The Creepshow graphic novel (featuring a cover illustration by E.C. Comics great Jack Kamen) is sadly out of print and fetches a pretty penny online, but keep your eyes peeled the next time you’re at a yard sale or in a used bookstore—there are a lot of copies floating around out there.

 Last but not least, King and his pal Wrightson were among the many superstar contributors to Marvel’s X-Men: Heroes For Hope anthology, a 1985 benefit comic whose proceeds went towards Ethiopian famine relief efforts. King and Wrightson joined such luminaries as Harlan Ellison, Frank Miller, Richard Corben, and, in a rare Marvel venture, Alan Moore (hey, it was for a good cause, after all). The duo turned in a fantastically creepy three-page sequence where poor Kitty Pryde came face-to-face with the physical embodiment of hunger itself. I find King’s literary voice comes through most clearly in “Hungry”’s good-old-boy demeanor—King excels at ghoulish good humour.

 

So those are all the King comics I know about, right up until Marvel began adapting and spinning off tales from the Dark Tower universe. One of these days, I’d love to see somebody publish some sort of anthology where different creators could adapt King’s short stories into comic book form.
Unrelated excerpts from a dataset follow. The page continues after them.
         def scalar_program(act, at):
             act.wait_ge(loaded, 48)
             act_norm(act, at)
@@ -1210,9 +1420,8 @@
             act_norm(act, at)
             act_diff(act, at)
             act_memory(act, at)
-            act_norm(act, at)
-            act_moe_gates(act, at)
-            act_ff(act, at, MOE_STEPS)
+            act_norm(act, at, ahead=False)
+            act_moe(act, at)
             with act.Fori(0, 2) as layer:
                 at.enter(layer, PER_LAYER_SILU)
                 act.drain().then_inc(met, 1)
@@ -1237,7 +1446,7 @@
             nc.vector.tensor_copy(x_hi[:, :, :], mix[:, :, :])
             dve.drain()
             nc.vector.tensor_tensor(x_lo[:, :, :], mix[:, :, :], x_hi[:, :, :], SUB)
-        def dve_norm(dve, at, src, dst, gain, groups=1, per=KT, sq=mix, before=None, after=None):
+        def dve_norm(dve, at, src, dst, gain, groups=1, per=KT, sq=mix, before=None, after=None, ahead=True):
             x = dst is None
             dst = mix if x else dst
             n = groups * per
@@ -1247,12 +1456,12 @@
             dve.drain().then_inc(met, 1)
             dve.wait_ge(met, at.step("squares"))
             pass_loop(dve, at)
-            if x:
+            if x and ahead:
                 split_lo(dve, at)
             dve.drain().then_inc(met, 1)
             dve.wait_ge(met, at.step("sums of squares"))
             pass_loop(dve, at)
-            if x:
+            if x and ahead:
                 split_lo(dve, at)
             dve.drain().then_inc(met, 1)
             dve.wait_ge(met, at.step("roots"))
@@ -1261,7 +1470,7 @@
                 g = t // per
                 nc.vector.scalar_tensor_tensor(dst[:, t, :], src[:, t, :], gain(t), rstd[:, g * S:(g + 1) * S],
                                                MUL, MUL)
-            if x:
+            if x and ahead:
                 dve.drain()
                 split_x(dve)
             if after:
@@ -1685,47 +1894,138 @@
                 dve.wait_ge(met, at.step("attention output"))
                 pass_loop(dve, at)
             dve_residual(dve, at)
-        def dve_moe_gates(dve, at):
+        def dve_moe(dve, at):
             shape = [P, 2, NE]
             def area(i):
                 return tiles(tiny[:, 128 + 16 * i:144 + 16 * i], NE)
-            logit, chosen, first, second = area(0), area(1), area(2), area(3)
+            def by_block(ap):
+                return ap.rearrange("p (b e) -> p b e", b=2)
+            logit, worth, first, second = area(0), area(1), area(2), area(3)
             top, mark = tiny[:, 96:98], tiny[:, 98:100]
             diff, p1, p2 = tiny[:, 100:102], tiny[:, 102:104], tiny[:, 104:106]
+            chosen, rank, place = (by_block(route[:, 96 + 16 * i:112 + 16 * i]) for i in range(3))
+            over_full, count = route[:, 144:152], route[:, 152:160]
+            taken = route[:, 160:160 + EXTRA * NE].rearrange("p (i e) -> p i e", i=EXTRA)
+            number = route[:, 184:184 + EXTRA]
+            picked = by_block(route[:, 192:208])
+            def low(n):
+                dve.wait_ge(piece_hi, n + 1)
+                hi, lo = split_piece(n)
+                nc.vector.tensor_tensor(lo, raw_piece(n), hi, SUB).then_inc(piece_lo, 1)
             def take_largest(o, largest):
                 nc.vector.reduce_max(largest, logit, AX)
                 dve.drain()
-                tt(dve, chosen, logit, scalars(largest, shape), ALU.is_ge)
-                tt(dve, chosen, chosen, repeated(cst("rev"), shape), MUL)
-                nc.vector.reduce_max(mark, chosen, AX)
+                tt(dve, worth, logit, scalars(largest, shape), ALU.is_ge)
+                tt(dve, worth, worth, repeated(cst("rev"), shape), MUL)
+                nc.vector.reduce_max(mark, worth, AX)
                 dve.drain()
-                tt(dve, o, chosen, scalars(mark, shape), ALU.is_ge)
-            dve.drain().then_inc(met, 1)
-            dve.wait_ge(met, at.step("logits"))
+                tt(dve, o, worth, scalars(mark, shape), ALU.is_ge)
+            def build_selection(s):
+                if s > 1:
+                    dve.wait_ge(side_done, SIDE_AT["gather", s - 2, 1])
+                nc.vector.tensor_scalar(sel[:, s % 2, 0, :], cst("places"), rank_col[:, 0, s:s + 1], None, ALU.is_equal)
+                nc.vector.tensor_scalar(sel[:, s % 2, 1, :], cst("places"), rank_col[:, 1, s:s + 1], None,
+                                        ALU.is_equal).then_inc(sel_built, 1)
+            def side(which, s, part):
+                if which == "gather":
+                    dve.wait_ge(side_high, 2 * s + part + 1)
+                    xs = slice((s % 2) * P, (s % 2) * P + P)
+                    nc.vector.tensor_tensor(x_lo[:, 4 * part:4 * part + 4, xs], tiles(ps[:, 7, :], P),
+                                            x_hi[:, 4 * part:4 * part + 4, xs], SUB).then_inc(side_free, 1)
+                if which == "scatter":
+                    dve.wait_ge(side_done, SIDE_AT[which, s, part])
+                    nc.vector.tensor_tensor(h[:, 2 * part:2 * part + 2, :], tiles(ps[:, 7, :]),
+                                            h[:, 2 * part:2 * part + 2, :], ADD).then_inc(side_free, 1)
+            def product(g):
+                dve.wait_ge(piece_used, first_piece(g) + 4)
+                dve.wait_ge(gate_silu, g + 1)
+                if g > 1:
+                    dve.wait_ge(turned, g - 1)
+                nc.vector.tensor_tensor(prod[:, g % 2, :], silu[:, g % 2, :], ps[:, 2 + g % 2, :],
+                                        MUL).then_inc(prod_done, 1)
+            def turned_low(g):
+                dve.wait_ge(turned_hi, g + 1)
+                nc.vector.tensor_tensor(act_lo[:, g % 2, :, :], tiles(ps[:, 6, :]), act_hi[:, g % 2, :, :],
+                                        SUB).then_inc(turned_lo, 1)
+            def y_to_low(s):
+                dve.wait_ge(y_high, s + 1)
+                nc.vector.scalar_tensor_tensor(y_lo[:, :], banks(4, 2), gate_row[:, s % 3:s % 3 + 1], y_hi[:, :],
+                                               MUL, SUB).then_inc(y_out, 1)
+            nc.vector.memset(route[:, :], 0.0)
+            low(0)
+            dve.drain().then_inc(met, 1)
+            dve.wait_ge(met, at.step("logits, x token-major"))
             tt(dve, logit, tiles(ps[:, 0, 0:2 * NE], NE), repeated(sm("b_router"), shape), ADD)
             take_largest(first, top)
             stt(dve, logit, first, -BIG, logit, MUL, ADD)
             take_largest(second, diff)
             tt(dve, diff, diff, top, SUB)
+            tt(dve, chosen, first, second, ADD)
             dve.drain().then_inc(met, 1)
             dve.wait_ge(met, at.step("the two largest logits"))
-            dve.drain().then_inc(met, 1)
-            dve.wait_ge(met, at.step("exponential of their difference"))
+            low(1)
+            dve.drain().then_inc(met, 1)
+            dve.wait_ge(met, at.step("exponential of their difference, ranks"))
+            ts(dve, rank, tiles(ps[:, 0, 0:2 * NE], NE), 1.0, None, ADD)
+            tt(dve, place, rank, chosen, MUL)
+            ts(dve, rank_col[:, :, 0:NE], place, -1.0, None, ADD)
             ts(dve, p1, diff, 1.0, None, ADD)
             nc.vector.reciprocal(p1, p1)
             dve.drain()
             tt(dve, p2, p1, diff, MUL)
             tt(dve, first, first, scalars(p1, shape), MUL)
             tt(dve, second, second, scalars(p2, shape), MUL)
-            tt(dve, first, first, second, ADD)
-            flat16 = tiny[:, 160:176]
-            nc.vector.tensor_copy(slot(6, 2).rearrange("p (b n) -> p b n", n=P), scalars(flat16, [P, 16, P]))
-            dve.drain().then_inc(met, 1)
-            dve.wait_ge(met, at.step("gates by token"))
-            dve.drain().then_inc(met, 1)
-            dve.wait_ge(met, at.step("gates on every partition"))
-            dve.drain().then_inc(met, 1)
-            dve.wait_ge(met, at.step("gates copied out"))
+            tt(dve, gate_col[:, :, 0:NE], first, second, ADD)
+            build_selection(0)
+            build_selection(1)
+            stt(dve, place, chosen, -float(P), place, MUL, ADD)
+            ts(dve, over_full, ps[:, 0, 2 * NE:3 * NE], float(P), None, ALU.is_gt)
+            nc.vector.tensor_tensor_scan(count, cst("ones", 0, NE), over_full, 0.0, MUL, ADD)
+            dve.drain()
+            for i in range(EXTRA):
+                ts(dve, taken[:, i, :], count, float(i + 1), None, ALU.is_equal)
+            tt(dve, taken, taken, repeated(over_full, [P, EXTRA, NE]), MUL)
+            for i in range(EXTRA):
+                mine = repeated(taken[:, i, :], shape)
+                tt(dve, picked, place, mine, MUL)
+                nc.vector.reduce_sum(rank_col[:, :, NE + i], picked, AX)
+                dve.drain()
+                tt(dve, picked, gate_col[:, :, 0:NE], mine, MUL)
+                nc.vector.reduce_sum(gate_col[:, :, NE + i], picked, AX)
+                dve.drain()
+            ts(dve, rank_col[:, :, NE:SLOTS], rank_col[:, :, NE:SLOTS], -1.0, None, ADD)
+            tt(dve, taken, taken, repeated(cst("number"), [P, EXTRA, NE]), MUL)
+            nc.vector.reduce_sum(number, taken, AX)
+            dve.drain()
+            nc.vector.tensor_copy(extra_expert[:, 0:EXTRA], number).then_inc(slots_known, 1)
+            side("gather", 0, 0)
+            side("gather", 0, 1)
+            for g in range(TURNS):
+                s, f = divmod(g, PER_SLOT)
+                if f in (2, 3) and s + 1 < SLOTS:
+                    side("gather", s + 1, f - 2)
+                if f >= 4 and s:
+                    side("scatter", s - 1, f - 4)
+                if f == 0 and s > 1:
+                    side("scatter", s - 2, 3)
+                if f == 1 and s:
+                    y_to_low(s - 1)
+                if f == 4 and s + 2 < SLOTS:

There are certainly plenty such stories out there—I believe there are currently five short story collections in print, and then there are the novellas, and shorter works for other anthologies as well. A King short story anthology could conceivably run for years and years before running out of stories to adapt, and the name brand recognition would help it overcome the fate of so many other anthology books in today’s marketplace. Until then, hail to the King, baby!